首相はさきの演説で「先送りせず、結論を出す」ことが国会に求められていると語った。それをどう実践するか、今国会最初の答弁が問われていたが、空疎さばかり目立った。
社会保障と税の一体改革や環太平洋戦略的経済連携協定(TPP)への参加問題など重要方針は6月をめどに決めると繰り返した。基本方針を持たず国会審議に臨んだ姿勢こそ、「問題先送り」と批判されよう。
最高指導者として、日本の危機を脱するために何をすべきかを語り、その実現に努める責務を果たしてほしい。それをせずに「今度こそ熟議の国会に」と呼びかけても、むなしく響くだけである。
課題の年金制度改革では、税方式による最低保障年金を創設するという民主党と、保険料中心の社会保険方式をとる自民党との間で大きな開きがある。
与謝野馨経済財政担当相が就任後に税方式の困難さを指摘したほか、枝野幸男官房長官も「本質的なところに大きな違いはない」と社会保険方式への歩み寄りを示唆した。しかし、菅内閣としての結論はいまだ出ていない。
政策転換を図ることを躊躇(ちゅうちょ)し、結論を出し切れずにいる無責任な姿勢が表れている。首相は今こそ指導力を発揮し、与野党協議のスタート地点さえ定まらない事態を早急に解消すべきだ。
自民党の谷垣禎一総裁は、菅内閣が子ども手当や農家への戸別所得補償などを盛り込んだ平成23年度予算案を挙げ、「ばらまきのための財源調達を手伝うわけにはいかない」と改めて与野党協議入りを拒否した。首相が重要課題の基本方針を前倒しして示すなど態度を変えない限り、協議入りは困難な情勢だ。
谷垣氏はマニフェストを撤回し、衆院解散・総選挙で信を問い直すことも迫った。
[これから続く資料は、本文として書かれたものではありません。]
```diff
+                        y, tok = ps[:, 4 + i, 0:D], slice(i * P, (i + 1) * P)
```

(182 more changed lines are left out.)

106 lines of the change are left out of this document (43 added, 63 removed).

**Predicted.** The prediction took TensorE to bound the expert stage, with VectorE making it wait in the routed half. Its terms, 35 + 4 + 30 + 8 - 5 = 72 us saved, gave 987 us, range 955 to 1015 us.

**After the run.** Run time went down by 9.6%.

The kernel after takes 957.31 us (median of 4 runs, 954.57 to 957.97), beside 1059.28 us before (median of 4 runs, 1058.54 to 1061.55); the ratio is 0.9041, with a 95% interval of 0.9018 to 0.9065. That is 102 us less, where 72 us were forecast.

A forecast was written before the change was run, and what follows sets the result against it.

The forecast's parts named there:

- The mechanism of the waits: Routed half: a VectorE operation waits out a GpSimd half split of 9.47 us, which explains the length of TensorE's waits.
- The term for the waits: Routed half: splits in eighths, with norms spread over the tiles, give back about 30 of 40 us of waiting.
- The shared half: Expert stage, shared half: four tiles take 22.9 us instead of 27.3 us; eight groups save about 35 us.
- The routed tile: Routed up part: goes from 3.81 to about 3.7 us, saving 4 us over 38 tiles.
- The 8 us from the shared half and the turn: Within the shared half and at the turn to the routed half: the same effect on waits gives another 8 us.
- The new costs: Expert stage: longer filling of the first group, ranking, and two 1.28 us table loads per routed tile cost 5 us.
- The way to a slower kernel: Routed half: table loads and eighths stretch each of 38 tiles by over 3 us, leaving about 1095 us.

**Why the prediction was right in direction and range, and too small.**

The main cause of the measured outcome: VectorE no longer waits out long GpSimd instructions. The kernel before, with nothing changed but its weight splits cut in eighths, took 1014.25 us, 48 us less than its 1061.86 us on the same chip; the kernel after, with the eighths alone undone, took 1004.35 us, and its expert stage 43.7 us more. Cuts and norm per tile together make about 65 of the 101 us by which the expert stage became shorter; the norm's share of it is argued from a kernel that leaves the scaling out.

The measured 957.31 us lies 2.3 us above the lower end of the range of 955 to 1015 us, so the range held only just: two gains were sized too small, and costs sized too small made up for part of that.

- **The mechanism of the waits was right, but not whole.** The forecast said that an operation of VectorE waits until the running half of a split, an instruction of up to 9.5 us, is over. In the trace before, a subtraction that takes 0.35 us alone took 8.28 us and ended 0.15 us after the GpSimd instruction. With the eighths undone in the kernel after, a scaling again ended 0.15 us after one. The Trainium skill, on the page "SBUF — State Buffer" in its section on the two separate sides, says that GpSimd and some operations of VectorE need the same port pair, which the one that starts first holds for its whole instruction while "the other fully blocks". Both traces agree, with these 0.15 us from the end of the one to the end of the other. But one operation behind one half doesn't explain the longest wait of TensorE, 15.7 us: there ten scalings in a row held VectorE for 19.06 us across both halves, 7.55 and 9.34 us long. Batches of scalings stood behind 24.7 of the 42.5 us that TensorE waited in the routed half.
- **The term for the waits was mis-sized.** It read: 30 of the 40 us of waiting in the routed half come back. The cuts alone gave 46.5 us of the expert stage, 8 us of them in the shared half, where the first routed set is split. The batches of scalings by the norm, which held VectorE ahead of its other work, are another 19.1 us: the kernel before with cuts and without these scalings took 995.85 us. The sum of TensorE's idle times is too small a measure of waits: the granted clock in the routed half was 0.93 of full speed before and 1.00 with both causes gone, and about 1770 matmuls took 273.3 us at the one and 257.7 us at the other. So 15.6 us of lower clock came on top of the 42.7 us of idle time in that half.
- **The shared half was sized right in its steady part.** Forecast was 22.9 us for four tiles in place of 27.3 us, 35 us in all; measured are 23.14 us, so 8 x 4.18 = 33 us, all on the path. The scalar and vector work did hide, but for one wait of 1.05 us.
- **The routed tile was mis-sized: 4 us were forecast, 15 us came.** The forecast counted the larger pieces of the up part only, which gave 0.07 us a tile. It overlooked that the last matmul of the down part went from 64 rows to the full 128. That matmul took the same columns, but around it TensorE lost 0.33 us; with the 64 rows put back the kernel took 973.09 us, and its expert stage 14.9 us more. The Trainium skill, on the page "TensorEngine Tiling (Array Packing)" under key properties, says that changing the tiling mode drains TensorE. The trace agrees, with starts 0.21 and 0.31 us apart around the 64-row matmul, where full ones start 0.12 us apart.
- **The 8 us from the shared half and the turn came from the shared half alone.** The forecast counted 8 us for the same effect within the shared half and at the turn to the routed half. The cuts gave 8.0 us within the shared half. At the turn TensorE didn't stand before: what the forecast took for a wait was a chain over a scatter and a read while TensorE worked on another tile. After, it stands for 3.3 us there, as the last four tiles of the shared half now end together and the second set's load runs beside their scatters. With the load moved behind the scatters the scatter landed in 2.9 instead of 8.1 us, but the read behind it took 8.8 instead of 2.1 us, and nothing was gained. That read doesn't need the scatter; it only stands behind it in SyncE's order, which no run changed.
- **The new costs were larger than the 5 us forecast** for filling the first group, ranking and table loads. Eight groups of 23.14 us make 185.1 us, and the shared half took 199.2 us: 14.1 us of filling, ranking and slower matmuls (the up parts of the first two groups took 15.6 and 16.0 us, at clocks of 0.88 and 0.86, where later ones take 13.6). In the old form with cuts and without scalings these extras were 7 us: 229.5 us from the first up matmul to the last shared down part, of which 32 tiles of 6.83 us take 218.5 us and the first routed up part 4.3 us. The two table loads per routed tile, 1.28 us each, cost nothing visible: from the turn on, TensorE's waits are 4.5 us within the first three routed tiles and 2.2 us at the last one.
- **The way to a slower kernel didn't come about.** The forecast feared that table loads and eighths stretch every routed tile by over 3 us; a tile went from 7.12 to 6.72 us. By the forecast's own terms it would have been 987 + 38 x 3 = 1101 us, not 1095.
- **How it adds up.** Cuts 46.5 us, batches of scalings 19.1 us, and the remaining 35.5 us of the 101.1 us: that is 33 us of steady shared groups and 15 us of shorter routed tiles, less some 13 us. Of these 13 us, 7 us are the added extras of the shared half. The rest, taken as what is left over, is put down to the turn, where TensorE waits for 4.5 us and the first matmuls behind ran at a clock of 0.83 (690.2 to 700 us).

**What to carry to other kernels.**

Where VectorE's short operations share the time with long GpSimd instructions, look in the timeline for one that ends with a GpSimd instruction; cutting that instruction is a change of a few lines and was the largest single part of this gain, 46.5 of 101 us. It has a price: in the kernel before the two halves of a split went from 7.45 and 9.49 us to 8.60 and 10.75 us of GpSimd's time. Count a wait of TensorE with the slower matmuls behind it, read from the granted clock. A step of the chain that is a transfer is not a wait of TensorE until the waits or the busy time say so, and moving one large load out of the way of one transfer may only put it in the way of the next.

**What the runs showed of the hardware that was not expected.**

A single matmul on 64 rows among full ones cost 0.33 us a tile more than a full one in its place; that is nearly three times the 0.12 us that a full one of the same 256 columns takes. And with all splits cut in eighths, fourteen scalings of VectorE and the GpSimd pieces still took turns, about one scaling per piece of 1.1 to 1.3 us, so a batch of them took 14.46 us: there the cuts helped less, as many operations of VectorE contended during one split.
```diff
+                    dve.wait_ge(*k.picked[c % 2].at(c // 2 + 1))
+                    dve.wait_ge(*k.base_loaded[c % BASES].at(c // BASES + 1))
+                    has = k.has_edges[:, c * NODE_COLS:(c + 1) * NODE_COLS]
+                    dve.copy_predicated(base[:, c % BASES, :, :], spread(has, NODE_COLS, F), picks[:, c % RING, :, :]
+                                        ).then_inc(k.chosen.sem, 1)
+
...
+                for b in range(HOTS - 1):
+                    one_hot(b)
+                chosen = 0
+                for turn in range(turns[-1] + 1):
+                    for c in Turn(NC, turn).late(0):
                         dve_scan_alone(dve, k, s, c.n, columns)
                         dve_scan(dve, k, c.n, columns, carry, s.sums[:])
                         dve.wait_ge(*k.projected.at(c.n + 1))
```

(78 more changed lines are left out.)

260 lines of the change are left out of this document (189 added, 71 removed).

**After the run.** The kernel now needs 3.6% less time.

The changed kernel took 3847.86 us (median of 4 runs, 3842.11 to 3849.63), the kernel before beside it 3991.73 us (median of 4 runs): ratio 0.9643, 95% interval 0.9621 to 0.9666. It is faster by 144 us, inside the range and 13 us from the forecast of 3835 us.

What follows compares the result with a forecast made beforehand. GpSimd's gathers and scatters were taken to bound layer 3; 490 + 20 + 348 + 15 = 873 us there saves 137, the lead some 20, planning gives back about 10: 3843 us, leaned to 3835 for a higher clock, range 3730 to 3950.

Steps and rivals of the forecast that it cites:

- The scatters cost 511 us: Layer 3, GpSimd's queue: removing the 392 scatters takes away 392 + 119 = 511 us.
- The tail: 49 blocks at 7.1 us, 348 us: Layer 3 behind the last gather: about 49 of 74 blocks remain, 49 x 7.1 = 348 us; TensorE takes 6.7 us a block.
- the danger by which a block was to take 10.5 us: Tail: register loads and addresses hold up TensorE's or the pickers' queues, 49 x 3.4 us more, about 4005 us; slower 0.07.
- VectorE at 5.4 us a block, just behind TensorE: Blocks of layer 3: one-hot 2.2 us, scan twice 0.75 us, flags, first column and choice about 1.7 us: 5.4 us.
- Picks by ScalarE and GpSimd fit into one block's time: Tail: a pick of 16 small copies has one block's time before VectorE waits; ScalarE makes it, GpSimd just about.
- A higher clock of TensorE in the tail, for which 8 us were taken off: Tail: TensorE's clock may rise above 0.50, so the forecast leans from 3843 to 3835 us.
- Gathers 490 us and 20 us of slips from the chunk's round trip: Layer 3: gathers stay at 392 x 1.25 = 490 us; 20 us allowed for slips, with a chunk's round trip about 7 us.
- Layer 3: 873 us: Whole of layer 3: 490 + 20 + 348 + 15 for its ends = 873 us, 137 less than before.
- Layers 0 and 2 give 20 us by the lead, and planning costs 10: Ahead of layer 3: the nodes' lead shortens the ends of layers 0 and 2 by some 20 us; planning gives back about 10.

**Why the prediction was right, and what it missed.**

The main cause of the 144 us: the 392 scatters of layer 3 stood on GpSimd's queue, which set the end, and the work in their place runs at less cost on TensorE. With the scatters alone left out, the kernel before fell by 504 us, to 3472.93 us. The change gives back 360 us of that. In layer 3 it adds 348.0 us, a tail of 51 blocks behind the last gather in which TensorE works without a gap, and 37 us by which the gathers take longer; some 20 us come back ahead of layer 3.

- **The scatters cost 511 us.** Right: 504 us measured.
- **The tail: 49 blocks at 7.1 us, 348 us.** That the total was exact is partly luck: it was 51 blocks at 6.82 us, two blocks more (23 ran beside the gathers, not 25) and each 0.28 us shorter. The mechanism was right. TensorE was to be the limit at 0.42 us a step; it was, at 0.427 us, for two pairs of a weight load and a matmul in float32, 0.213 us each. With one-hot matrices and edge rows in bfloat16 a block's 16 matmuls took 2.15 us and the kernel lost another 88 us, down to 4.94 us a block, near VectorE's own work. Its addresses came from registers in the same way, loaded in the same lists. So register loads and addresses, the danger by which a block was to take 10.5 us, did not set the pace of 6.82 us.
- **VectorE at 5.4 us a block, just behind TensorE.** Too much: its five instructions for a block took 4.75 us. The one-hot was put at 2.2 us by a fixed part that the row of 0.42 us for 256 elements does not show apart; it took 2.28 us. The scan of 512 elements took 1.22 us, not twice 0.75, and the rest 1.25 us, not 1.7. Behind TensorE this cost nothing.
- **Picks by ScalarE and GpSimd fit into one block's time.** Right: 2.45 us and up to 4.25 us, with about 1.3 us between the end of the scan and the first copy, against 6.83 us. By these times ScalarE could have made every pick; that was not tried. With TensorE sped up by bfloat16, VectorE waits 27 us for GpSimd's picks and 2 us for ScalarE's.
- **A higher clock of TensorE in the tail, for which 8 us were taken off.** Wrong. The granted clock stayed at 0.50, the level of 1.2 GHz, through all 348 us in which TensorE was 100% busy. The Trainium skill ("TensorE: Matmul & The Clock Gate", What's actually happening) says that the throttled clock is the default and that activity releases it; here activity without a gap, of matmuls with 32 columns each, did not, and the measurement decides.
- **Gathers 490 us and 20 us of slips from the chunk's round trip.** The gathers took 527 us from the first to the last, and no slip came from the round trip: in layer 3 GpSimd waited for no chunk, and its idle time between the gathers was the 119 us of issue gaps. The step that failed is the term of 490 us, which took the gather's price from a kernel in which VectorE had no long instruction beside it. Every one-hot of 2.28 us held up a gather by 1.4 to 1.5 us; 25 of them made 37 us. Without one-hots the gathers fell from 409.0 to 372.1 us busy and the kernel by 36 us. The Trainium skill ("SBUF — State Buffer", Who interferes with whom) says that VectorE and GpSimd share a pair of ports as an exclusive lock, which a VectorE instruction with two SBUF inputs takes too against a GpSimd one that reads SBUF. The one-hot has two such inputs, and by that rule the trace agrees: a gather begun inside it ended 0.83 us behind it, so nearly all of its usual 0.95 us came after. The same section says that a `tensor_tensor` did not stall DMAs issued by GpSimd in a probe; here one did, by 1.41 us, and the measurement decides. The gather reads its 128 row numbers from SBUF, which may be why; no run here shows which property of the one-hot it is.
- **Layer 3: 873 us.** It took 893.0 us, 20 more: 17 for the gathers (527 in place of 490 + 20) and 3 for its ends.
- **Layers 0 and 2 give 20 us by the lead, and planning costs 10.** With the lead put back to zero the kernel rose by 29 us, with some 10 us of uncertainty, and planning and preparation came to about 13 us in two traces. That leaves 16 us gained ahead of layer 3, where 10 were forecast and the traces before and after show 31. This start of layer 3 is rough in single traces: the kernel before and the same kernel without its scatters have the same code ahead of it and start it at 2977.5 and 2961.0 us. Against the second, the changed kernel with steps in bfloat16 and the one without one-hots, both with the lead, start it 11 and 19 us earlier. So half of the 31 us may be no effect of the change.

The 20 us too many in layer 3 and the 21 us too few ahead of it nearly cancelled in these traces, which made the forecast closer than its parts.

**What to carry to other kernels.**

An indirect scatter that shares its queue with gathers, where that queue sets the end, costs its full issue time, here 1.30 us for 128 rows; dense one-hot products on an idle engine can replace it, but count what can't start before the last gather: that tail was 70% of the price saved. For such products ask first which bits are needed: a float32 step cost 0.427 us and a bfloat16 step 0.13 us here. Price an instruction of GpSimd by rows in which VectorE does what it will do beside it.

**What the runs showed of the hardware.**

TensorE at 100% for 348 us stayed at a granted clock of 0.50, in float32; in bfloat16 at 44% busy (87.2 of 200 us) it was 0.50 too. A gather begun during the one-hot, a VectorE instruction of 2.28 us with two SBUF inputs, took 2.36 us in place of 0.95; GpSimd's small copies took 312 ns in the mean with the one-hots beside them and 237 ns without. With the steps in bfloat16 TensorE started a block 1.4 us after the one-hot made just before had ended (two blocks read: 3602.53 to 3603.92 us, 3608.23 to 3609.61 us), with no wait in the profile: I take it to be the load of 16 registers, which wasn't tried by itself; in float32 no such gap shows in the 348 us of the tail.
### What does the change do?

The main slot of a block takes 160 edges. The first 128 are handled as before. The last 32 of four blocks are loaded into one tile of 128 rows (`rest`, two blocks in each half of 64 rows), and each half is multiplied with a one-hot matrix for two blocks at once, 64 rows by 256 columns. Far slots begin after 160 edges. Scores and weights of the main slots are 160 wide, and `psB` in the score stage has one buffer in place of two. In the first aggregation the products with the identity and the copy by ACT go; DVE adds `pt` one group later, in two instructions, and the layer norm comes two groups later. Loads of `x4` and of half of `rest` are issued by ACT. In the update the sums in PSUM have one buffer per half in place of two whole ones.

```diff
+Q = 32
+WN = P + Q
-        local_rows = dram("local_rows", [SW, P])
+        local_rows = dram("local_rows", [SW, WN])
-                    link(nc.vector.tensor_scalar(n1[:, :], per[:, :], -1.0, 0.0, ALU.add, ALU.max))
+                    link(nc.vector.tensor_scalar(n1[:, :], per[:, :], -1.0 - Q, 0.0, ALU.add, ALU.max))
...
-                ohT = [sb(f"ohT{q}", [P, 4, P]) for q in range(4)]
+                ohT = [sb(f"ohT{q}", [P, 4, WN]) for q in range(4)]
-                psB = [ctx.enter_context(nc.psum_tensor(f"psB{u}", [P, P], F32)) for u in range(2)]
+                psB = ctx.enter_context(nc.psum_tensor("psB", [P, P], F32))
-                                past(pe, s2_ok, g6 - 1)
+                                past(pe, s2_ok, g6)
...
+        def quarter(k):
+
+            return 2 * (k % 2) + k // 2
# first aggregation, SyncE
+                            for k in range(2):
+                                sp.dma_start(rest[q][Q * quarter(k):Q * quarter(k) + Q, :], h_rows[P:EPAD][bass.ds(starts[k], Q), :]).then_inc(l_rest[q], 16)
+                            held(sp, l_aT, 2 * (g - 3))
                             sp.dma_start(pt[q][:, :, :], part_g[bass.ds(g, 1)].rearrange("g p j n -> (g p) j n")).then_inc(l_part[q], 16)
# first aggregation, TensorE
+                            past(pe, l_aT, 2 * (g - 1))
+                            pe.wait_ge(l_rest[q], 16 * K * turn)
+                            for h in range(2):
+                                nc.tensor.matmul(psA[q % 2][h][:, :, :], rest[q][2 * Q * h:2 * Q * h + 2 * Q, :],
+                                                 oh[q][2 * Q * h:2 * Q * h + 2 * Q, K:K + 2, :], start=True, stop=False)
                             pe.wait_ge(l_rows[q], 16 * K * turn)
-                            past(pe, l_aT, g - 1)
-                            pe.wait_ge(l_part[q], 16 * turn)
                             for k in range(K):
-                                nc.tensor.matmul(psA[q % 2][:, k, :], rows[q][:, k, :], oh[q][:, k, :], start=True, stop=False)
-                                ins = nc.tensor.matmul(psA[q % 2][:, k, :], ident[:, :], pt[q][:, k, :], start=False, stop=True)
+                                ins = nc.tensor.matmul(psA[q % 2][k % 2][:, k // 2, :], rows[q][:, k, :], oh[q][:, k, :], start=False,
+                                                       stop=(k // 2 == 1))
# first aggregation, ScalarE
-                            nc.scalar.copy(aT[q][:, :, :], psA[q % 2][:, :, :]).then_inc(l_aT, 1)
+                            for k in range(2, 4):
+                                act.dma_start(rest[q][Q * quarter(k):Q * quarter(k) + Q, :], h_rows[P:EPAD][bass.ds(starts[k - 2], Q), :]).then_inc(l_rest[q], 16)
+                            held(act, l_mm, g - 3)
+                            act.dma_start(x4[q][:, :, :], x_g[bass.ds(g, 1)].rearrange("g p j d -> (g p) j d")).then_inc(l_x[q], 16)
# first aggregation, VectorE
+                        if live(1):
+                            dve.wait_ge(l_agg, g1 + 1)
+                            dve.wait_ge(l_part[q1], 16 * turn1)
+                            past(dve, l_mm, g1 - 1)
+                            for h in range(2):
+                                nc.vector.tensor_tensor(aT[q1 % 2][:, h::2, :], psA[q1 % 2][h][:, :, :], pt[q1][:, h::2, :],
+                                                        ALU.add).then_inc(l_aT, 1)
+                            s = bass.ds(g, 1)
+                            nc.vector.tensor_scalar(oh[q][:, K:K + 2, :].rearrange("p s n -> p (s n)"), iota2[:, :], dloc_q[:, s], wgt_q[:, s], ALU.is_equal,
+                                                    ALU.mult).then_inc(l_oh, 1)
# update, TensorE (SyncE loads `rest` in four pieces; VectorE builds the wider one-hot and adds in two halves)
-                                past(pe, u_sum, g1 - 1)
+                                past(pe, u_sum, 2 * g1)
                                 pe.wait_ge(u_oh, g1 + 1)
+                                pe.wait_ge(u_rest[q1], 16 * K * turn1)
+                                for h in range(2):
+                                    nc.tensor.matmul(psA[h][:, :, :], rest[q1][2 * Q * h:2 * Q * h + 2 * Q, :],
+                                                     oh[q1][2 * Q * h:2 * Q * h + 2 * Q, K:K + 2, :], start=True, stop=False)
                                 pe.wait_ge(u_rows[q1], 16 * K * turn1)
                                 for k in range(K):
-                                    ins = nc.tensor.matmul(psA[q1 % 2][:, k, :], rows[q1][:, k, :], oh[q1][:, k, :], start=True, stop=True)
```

首相は解散を否定し、子ども手当などについて「ばらまきではない」とした。開き直りの反論である。協議入りしない野党に対し、「歴史への反逆行為」と批判した発言についても撤回に応じなかった。
小沢一郎元代表の証人喚問問題は「各会派の議論」に委ねるという。政策の過ちを認めず、自ら難問の解決に着手しないのでは、何も変わらない。